Neighboring optimal guidance and constrained attitude control applied to three-dimensional lunar ascent and orbit injection

Future human or robotic missions to the Moon will require efficient ascent path and accurate orbit injection maneuvers, because the dynamical conditions at injection affect the subsequent phases of spaceflight. This research is focused on the original combination of two techniques applied to lunar ascent modules, i.e. (i) the recently-introduced variable-time-domain neighboring optimal guidance (VTD-NOG), and (ii) a constrained proportional-derivative (CPD) attitude control algorithm. VTD-NOG belongs to the class of implicit guidance approaches, aimed at finding the corrective control actions capable of maintaining the spacecraft sufficiently close to the reference trajectory. CPD pursues the desired attitude using thrust vector control and side jet system, while constraining the rates of both the thrust deflection angle and the roll control torque.
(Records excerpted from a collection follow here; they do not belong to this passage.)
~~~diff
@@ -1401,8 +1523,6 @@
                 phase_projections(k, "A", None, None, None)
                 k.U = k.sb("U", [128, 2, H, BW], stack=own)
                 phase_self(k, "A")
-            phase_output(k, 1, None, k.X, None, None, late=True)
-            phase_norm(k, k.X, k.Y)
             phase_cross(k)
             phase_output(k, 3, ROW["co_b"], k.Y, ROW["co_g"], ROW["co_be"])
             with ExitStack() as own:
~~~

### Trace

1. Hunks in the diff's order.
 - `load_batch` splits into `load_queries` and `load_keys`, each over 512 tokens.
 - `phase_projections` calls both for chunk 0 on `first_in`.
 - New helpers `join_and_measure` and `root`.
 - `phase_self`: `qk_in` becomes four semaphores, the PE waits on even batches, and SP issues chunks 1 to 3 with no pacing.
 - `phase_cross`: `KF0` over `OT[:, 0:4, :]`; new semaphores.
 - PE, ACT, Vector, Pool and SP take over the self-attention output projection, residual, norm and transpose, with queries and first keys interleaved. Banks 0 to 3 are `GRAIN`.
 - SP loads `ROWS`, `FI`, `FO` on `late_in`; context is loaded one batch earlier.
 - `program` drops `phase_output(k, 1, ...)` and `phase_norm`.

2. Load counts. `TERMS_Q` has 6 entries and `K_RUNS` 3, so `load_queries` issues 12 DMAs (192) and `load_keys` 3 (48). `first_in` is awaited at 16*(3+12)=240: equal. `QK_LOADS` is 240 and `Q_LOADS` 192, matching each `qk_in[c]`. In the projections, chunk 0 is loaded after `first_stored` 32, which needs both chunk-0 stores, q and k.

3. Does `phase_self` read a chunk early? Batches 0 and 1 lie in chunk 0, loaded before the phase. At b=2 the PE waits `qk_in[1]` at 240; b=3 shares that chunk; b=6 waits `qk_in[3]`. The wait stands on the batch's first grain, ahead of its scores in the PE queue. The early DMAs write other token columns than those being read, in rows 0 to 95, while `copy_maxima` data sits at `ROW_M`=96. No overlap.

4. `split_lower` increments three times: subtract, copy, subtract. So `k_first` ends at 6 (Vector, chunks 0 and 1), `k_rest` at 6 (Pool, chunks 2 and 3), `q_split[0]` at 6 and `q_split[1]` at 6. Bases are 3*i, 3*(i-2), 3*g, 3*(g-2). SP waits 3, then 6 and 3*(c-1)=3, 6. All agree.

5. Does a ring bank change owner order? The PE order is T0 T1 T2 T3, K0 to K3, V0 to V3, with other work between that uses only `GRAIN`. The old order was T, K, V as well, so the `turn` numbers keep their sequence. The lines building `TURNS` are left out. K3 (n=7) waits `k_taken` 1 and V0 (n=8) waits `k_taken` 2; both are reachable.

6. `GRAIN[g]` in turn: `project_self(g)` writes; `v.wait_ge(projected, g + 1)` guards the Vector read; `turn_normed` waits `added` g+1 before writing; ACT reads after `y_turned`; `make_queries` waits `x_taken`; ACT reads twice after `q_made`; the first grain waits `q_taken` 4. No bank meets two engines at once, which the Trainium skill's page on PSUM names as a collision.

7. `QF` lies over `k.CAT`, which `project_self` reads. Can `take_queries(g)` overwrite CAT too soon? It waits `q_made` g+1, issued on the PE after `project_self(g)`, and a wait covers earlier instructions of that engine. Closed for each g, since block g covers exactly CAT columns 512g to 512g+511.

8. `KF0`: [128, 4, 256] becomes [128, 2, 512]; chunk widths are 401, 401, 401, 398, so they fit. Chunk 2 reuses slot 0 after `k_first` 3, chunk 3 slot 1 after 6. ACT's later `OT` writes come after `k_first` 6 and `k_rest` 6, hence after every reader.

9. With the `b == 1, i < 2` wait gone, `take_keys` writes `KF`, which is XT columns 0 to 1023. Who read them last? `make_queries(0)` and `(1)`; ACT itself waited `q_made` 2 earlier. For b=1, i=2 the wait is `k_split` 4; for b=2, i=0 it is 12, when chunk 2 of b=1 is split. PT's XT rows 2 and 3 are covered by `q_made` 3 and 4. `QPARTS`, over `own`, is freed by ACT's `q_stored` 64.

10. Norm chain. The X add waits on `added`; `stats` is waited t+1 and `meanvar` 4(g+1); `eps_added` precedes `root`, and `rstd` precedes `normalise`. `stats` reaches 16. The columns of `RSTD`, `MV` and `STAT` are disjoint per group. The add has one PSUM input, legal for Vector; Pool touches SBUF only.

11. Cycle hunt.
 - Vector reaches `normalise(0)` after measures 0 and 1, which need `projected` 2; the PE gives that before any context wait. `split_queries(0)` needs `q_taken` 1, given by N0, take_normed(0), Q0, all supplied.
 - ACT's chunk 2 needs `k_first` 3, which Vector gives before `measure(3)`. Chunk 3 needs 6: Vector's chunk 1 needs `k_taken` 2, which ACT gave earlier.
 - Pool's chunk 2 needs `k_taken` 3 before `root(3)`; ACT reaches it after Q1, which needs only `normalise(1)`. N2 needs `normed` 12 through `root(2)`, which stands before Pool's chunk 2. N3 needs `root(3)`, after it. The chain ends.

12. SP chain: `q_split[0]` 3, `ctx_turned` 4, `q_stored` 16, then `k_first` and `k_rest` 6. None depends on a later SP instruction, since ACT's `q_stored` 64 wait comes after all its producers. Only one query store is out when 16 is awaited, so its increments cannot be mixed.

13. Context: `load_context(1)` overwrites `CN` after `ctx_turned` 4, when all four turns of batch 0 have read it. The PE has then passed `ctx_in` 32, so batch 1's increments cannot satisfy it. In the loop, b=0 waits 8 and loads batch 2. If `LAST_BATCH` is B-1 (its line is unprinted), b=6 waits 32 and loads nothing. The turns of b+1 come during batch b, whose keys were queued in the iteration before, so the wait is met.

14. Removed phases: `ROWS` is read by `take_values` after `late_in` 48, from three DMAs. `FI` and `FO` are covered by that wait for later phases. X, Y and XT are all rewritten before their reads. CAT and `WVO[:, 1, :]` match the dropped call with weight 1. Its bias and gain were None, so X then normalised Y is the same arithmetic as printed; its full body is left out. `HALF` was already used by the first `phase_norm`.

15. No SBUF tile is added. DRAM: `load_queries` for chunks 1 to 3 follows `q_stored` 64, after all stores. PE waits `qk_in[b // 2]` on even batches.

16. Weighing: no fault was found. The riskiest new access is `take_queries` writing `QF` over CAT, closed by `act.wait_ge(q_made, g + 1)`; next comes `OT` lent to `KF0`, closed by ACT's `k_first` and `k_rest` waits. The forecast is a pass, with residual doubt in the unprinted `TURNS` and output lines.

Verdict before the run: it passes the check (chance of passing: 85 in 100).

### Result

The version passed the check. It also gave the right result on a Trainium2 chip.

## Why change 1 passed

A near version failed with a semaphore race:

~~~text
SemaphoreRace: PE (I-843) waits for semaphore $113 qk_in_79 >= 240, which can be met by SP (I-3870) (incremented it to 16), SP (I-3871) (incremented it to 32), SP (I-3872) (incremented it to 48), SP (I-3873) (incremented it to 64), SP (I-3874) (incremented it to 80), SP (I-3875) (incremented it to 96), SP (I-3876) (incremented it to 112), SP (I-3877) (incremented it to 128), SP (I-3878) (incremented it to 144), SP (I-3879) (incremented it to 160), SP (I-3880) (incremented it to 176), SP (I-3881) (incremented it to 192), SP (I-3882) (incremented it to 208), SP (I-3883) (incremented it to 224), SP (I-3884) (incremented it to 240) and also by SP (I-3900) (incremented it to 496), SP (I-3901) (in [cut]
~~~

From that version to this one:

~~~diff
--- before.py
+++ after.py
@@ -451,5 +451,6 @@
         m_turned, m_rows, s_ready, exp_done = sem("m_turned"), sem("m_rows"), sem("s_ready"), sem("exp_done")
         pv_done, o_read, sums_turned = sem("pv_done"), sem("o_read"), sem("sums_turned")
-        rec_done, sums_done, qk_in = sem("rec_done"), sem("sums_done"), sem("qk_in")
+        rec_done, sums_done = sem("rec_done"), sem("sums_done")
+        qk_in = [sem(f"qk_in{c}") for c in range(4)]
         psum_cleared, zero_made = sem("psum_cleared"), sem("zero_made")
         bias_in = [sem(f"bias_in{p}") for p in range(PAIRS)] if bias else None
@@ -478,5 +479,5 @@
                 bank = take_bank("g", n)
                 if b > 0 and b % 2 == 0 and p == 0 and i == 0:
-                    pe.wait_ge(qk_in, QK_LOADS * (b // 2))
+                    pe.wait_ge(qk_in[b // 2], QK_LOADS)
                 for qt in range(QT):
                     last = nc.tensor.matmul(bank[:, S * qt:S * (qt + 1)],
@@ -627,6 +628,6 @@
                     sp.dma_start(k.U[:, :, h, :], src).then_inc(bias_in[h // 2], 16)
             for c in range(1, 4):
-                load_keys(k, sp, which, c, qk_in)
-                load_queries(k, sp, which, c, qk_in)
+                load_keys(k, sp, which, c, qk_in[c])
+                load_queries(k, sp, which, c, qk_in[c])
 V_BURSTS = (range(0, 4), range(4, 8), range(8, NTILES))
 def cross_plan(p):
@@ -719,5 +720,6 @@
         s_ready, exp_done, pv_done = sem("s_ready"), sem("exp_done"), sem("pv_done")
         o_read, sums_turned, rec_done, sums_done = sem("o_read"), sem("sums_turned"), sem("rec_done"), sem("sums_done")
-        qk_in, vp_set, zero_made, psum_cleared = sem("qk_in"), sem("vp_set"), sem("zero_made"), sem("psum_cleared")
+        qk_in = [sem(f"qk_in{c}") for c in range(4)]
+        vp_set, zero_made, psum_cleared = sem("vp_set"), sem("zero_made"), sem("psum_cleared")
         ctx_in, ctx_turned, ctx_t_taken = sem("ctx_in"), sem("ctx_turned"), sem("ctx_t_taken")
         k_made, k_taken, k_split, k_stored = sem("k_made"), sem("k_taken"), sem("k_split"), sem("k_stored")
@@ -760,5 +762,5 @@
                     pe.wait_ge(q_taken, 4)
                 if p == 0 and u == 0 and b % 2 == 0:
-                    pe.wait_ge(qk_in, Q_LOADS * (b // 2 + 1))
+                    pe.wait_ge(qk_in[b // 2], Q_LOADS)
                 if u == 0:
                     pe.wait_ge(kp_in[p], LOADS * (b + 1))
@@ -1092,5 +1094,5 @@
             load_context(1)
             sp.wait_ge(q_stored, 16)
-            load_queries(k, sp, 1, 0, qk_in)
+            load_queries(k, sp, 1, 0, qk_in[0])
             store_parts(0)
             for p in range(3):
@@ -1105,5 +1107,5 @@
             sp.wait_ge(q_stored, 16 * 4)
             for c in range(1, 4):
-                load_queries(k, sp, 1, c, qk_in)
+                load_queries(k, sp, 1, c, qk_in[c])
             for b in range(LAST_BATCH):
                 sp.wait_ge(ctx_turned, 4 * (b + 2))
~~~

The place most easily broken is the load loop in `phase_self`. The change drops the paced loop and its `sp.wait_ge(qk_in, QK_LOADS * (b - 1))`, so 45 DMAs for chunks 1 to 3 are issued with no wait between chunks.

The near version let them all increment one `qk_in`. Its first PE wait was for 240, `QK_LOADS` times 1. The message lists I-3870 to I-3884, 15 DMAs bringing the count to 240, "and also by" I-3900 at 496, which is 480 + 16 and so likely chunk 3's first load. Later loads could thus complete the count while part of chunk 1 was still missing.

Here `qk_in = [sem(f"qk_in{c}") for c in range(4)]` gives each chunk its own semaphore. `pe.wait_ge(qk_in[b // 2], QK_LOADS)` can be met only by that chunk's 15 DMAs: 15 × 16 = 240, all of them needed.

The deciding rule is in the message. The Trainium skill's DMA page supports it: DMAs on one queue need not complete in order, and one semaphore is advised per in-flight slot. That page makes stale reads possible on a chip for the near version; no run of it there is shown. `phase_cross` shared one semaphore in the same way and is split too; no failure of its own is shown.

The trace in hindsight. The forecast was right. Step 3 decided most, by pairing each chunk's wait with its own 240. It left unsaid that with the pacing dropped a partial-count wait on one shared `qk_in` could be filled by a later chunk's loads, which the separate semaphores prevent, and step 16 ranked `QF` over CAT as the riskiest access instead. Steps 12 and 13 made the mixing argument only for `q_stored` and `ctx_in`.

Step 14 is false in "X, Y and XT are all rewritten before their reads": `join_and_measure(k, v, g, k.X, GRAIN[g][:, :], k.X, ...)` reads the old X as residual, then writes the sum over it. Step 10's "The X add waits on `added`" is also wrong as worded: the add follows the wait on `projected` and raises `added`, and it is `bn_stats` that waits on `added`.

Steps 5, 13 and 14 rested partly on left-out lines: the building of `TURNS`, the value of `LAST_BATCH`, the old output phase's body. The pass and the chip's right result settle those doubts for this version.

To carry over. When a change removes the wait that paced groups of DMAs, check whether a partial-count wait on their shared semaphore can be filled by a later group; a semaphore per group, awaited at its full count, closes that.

After determining the optimal two-dimensional ascent path, which represents the reference trajectory, VTD-NOG & CPD is applied in the presence of nonnominal flight conditions, namely those due to navigation and actuation errors, incorrect initial position, unpredictable oscillations of the propulsive thrust, and imperfect modeling of the spacecraft mass distribution and variation. These stochastic deviations are simulated in the context of extensive Monte Carlo campaigns, and yield three-dimensional perturbed trajectories. The numerical results obtained in this work unequivocally demonstrate that VTD-NOG & CPD represents an accurate and effective methodology for guidance and control of lunar ascent path and orbit injection.